**GIVEN DATA**
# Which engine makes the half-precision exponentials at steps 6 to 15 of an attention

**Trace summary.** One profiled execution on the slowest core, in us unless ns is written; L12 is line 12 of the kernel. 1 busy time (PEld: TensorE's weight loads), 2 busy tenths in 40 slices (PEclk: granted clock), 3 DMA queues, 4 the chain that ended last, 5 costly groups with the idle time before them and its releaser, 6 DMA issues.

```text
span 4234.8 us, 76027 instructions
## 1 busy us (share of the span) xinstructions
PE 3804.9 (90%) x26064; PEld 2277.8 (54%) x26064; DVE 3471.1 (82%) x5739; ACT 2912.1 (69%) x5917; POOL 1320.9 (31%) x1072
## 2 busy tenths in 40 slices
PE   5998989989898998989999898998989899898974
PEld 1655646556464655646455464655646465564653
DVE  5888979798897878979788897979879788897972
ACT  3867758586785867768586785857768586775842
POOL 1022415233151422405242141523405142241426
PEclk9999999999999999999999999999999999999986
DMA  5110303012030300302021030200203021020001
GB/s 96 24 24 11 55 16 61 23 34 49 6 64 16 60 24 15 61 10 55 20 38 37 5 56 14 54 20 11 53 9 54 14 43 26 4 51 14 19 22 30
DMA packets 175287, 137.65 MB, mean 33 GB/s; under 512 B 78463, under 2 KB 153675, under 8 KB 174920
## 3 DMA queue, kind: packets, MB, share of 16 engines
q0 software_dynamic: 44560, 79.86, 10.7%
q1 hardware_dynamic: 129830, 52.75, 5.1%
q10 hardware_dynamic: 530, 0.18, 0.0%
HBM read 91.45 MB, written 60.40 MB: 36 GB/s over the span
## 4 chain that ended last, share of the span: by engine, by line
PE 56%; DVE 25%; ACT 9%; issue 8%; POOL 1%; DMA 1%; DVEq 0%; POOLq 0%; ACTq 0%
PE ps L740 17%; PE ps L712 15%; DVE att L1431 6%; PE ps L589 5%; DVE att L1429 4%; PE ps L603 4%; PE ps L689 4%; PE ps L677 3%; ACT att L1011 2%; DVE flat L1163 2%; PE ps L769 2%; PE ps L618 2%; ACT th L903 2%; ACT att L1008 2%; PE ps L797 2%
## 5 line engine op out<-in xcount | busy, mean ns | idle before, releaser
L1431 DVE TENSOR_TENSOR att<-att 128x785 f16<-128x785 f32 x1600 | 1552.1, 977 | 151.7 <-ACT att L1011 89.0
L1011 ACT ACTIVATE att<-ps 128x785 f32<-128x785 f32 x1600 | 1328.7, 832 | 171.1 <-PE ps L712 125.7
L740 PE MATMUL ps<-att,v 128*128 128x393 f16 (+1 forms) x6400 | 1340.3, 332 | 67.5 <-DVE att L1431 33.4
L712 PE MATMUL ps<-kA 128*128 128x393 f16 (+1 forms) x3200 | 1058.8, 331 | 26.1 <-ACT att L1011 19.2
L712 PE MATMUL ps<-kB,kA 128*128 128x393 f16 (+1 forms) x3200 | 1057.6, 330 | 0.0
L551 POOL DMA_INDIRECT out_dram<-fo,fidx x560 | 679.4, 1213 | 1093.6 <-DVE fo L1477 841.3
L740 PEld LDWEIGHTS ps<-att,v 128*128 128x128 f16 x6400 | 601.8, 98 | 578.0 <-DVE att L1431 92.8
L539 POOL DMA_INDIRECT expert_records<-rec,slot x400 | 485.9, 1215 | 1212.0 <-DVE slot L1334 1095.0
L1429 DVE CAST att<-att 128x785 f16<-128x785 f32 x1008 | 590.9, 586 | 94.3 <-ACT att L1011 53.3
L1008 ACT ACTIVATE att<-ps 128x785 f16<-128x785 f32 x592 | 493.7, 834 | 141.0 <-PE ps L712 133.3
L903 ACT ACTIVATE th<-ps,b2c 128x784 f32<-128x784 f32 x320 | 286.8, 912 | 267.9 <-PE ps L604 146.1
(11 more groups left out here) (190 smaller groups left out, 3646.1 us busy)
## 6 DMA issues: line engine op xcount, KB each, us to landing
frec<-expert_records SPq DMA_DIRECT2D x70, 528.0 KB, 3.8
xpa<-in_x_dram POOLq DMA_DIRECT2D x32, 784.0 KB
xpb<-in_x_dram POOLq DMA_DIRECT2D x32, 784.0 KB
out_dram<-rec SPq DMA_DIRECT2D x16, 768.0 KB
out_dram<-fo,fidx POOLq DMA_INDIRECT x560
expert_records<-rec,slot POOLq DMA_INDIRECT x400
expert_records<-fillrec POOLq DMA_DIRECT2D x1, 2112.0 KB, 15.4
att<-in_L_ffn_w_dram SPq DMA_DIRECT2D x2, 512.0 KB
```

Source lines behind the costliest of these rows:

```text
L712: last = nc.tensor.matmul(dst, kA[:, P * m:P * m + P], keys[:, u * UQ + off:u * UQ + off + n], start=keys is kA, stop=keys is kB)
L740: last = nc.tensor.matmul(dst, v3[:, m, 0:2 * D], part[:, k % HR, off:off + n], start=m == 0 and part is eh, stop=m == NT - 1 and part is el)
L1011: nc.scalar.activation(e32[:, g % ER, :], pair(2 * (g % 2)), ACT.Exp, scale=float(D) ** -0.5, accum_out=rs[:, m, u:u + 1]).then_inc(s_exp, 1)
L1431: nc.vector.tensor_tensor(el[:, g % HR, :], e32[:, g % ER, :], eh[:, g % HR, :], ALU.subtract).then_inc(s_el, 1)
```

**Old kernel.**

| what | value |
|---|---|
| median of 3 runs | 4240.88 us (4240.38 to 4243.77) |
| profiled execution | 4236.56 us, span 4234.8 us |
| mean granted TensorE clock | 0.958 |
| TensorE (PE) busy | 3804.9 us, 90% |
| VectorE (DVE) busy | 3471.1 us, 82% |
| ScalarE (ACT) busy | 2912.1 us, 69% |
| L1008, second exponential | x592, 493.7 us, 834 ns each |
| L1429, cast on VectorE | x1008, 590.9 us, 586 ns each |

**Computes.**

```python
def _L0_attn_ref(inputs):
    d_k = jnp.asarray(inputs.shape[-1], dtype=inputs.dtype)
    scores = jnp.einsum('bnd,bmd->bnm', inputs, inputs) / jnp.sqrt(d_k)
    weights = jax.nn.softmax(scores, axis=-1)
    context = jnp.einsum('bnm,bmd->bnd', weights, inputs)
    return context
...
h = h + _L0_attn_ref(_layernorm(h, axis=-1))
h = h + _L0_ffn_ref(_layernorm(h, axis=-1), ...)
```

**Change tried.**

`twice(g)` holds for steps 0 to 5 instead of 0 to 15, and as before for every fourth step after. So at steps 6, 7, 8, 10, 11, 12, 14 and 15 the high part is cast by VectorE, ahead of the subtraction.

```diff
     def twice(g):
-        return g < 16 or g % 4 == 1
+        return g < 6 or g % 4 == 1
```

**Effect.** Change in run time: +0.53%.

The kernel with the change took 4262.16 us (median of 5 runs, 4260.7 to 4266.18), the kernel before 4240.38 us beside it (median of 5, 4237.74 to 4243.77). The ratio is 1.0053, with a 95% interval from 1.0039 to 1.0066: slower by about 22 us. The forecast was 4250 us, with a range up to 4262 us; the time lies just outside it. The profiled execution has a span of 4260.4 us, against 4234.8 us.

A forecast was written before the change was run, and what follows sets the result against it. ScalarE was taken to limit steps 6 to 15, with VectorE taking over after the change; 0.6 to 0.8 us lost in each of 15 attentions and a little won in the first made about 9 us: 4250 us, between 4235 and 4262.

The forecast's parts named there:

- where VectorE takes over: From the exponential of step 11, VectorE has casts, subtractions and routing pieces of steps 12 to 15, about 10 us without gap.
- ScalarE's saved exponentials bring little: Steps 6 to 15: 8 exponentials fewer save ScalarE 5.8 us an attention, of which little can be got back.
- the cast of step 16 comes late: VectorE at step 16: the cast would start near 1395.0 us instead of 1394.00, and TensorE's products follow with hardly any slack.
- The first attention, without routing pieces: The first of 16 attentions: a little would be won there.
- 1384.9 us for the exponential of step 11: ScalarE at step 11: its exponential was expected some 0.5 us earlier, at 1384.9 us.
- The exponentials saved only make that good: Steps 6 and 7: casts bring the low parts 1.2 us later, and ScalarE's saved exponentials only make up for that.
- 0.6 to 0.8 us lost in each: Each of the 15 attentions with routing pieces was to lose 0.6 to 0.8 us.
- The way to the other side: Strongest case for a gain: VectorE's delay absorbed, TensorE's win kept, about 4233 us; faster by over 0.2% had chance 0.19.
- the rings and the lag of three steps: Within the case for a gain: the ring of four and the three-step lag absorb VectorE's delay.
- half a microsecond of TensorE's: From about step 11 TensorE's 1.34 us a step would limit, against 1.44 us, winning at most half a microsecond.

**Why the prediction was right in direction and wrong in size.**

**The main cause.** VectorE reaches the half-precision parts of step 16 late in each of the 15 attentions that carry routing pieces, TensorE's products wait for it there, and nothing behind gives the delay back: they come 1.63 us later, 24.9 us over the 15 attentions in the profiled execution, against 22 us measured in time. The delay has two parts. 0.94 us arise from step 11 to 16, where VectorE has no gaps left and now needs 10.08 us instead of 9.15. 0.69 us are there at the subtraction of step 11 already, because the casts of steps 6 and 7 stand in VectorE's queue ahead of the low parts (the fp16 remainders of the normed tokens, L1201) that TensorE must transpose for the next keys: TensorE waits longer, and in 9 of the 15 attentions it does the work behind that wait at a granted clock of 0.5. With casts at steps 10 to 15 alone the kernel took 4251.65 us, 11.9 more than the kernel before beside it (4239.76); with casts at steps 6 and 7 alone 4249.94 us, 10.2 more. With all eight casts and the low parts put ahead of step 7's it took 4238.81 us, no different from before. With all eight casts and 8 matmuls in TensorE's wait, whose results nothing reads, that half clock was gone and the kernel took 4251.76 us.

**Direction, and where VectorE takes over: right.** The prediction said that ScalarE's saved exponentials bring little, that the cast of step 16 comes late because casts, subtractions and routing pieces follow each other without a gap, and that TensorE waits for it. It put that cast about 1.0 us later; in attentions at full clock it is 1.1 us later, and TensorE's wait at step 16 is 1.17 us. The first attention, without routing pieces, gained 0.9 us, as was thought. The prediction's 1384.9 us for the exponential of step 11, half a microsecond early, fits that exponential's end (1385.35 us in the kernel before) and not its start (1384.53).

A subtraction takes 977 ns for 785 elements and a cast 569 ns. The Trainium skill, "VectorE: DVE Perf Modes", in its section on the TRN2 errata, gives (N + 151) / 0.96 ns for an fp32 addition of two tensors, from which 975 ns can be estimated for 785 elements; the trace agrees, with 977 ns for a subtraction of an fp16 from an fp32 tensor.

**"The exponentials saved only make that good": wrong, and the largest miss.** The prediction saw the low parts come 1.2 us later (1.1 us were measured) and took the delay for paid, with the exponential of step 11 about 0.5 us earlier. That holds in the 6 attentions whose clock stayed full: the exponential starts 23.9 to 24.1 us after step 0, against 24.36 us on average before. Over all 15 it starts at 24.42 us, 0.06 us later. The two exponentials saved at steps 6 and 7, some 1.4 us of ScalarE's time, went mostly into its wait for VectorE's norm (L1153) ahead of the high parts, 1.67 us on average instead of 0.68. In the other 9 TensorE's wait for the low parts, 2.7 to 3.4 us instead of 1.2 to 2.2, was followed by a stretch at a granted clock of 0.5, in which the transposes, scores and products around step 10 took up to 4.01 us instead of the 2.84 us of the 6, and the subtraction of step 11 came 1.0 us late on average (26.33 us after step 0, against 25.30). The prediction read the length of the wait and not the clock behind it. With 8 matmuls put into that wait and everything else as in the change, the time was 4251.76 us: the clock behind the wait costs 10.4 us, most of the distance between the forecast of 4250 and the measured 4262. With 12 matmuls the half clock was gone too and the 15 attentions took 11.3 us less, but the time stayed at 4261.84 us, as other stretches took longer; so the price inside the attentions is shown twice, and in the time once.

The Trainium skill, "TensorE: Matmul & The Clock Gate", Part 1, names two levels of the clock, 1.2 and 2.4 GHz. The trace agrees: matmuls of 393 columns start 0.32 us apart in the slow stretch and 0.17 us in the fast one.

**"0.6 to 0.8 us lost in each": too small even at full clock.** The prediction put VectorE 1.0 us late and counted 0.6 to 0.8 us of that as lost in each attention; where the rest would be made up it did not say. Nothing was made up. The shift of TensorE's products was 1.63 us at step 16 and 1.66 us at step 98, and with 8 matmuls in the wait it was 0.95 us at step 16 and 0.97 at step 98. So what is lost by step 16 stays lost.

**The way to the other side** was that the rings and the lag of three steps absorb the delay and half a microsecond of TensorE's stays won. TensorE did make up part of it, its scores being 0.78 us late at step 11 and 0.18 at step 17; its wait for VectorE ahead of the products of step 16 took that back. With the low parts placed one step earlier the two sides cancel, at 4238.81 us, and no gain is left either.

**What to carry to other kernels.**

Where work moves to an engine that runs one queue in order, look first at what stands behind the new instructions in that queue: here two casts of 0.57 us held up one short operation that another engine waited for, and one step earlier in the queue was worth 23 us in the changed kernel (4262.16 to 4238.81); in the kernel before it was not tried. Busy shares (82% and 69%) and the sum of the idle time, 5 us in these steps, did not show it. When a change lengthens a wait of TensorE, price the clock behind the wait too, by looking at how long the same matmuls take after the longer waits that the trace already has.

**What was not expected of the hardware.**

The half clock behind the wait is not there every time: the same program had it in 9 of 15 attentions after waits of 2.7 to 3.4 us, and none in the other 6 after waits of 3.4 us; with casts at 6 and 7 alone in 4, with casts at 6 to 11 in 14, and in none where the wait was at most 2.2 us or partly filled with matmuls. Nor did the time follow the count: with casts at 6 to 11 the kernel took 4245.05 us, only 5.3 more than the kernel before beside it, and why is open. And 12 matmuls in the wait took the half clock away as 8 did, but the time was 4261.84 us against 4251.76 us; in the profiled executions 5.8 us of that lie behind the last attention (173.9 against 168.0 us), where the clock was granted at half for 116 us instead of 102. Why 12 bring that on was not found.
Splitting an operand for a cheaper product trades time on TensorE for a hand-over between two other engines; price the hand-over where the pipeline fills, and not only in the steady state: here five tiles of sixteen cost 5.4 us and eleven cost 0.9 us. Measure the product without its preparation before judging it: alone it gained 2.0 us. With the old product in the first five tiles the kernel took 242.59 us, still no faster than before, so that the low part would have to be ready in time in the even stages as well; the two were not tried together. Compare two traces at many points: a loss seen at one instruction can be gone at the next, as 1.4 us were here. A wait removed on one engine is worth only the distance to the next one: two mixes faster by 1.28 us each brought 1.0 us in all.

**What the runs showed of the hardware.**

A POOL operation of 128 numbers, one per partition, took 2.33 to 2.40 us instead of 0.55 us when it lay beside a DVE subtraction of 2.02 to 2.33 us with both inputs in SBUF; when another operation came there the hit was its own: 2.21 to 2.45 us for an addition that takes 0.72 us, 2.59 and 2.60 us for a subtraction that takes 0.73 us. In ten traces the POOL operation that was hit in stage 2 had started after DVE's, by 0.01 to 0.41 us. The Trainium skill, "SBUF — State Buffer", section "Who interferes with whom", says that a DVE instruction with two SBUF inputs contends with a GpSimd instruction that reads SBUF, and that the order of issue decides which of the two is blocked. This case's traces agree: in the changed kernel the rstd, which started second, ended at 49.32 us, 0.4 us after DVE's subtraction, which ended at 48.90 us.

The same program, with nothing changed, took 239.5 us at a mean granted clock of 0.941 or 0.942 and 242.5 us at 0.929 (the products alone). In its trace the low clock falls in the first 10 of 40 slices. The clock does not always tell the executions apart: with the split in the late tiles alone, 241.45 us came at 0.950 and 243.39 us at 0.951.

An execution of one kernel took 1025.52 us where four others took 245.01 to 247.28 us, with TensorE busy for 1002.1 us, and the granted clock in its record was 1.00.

**WORK TASK**
Look back at the entries above and repeat, unchanged, every line from the line holding "4234.8 us |" through the line holding "- ScalarE's saved".

**TASK ANSWER**
| profiled execution | 4236.56 us, span 4234.8 us |
| mean granted TensorE clock | 0.958 |
| TensorE (PE) busy | 3804.9 us, 90% |
| VectorE (DVE) busy | 3471.1 us, 82% |
| ScalarE (ACT) busy | 2912.1 us, 69% |
| L1008, second exponential | x592, 493.7 us, 834 ns each |
| L1429, cast on VectorE | x1008, 590.9 us, 586 ns each |

**Computes.**

```python
def _L0_attn_ref(inputs):
    d_k = jnp.asarray(inputs.shape[-1], dtype=inputs.dtype)
    scores = jnp.einsum('bnd,bmd->bnm', inputs, inputs) / jnp.sqrt(d_k)
    weights = jax.nn.softmax(scores, axis=-1)
    context = jnp.einsum('bnm,bmd->bnd', weights, inputs)
    return context
...
h = h + _L0_attn_ref(_layernorm(h, axis=-1))
h = h + _L0_ffn_ref(_layernorm(h, axis=-1), ...)
```

**Change tried.**

`twice(g)` holds for steps 0 to 5 instead of 0 to 15, and as before for every fourth step after. So at steps 6, 7, 8, 10, 11, 12, 14 and 15 the high part is cast by VectorE, ahead of the subtraction.

```diff
     def twice(g):
-        return g < 16 or g % 4 == 1
+        return g < 6 or g % 4 == 1
```

**Effect.** Change in run time: +0.53%.

The kernel with the change took 4262.16 us (median of 5 runs, 4260.7 to 4266.18), the kernel before 4240.38 us beside it (median of 5, 4237.74 to 4243.77). The ratio is 1.0053, with a 95% interval from 1.0039 to 1.0066: slower by about 22 us. The forecast was 4250 us, with a range up to 4262 us; the time lies just outside it. The profiled execution has a span of 4260.4 us, against 4234.8 us.

A forecast was written before the change was run, and what follows sets the result against it. ScalarE was taken to limit steps 6 to 15, with VectorE taking over after the change; 0.6 to 0.8 us lost in each of 15 attentions and a little won in the first made about 9 us: 4250 us, between 4235 and 4262.

The forecast's parts named there:

- where VectorE takes over: From the exponential of step 11, VectorE has casts, subtractions and routing pieces of steps 12 to 15, about 10 us without gap.
- ScalarE's saved exponentials bring little: Steps 6 to 15: 8 exponentials fewer save ScalarE 5.8 us an attention, of which little can be got back.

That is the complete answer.